Assigned task: Copy word for word the lines from the start of the records through the line that contains "The forecast was", both included.

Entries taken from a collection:
* * * * * * * * *
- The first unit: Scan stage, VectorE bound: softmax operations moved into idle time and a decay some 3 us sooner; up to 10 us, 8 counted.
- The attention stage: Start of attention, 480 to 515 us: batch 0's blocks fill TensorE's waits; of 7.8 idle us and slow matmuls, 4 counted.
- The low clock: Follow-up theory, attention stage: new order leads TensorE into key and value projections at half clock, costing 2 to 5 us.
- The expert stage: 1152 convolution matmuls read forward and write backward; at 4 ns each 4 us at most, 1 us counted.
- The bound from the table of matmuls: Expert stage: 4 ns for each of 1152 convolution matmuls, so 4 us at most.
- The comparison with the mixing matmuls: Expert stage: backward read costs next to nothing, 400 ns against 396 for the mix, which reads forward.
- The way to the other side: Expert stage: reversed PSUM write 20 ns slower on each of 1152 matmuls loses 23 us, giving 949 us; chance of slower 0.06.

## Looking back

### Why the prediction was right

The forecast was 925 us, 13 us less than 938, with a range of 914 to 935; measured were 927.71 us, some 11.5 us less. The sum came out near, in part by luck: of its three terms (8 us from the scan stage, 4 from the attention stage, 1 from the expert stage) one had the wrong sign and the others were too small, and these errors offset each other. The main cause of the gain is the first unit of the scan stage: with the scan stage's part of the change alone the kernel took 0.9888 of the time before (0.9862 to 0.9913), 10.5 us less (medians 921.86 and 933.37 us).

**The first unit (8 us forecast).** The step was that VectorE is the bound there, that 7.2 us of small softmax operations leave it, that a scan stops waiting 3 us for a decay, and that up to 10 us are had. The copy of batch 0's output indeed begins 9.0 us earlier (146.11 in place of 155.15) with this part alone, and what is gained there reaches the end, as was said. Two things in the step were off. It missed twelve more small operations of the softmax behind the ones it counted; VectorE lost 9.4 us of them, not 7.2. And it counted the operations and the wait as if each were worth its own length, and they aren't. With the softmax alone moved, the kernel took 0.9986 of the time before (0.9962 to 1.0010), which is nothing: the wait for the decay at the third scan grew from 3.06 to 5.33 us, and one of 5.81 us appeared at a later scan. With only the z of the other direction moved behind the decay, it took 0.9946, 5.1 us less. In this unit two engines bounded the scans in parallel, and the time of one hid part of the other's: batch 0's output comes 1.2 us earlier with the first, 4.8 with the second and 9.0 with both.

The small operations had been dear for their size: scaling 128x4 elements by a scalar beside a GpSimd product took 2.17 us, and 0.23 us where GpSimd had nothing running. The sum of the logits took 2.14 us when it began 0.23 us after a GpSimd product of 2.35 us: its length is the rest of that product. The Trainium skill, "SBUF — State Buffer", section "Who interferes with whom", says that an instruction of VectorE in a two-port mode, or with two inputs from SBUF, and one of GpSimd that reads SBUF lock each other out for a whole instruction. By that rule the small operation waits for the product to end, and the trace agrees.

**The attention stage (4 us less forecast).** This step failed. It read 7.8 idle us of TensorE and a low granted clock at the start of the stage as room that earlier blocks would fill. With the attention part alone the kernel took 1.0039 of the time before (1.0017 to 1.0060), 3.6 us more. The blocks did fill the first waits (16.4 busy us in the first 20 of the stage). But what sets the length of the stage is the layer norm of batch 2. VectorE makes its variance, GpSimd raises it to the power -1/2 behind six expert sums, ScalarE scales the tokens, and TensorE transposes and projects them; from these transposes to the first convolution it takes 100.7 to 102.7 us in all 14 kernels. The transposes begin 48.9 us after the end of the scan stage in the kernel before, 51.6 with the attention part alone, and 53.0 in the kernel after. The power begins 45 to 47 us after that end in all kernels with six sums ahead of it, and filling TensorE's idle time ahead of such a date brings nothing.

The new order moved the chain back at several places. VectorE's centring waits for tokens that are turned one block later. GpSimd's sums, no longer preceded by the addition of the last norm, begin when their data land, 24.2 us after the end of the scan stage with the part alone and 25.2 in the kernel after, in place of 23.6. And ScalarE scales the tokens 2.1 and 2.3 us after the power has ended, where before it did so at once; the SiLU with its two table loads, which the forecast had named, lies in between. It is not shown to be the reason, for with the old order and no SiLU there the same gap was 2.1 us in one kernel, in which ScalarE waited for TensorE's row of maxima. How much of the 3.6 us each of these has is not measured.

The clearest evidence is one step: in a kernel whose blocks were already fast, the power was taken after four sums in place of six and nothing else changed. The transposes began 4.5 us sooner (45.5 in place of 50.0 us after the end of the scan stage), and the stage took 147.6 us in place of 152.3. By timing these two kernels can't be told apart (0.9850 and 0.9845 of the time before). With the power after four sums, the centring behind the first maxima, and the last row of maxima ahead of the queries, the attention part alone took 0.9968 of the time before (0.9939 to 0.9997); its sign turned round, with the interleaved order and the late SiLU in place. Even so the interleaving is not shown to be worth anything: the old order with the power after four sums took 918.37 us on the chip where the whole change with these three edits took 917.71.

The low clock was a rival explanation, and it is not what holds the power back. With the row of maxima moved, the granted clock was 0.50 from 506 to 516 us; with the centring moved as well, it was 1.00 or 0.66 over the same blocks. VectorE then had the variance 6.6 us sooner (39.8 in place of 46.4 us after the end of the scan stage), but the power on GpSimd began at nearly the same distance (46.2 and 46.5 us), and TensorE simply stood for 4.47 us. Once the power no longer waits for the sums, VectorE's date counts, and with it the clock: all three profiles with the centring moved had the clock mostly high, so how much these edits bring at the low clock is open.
* * * * * * * * *
Your solution:
- The first unit: Scan stage, VectorE bound: softmax operations moved into idle time and a decay some 3 us sooner; up to 10 us, 8 counted.
- The attention stage: Start of attention, 480 to 515 us: batch 0's blocks fill TensorE's waits; of 7.8 idle us and slow matmuls, 4 counted.
- The low clock: Follow-up theory, attention stage: new order leads TensorE into key and value projections at half clock, costing 2 to 5 us.
- The expert stage: 1152 convolution matmuls read forward and write backward; at 4 ns each 4 us at most, 1 us counted.
- The bound from the table of matmuls: Expert stage: 4 ns for each of 1152 convolution matmuls, so 4 us at most.
- The comparison with the mixing matmuls: Expert stage: backward read costs next to nothing, 400 ns against 396 for the mix, which reads forward.
- The way to the other side: Expert stage: reversed PSUM write 20 ns slower on each of 1152 matmuls loses 23 us, giving 949 us; chance of slower 0.06.

## Looking back

### Why the prediction was right

The forecast was 925 us, 13 us less than 938, with a range of 914 to 935; measured were 927.71 us, some 11.5 us less. The sum came out near, in part by luck: of its three terms (8 us from the scan stage, 4 from the attention stage, 1 from the expert stage) one had the wrong sign and the others were too small, and these errors offset each other. The main cause of the gain is the first unit of the scan stage: with the scan stage's part of the change alone the kernel took 0.9888 of the time before (0.9862 to 0.9913), 10.5 us less (medians 921.86 and 933.37 us).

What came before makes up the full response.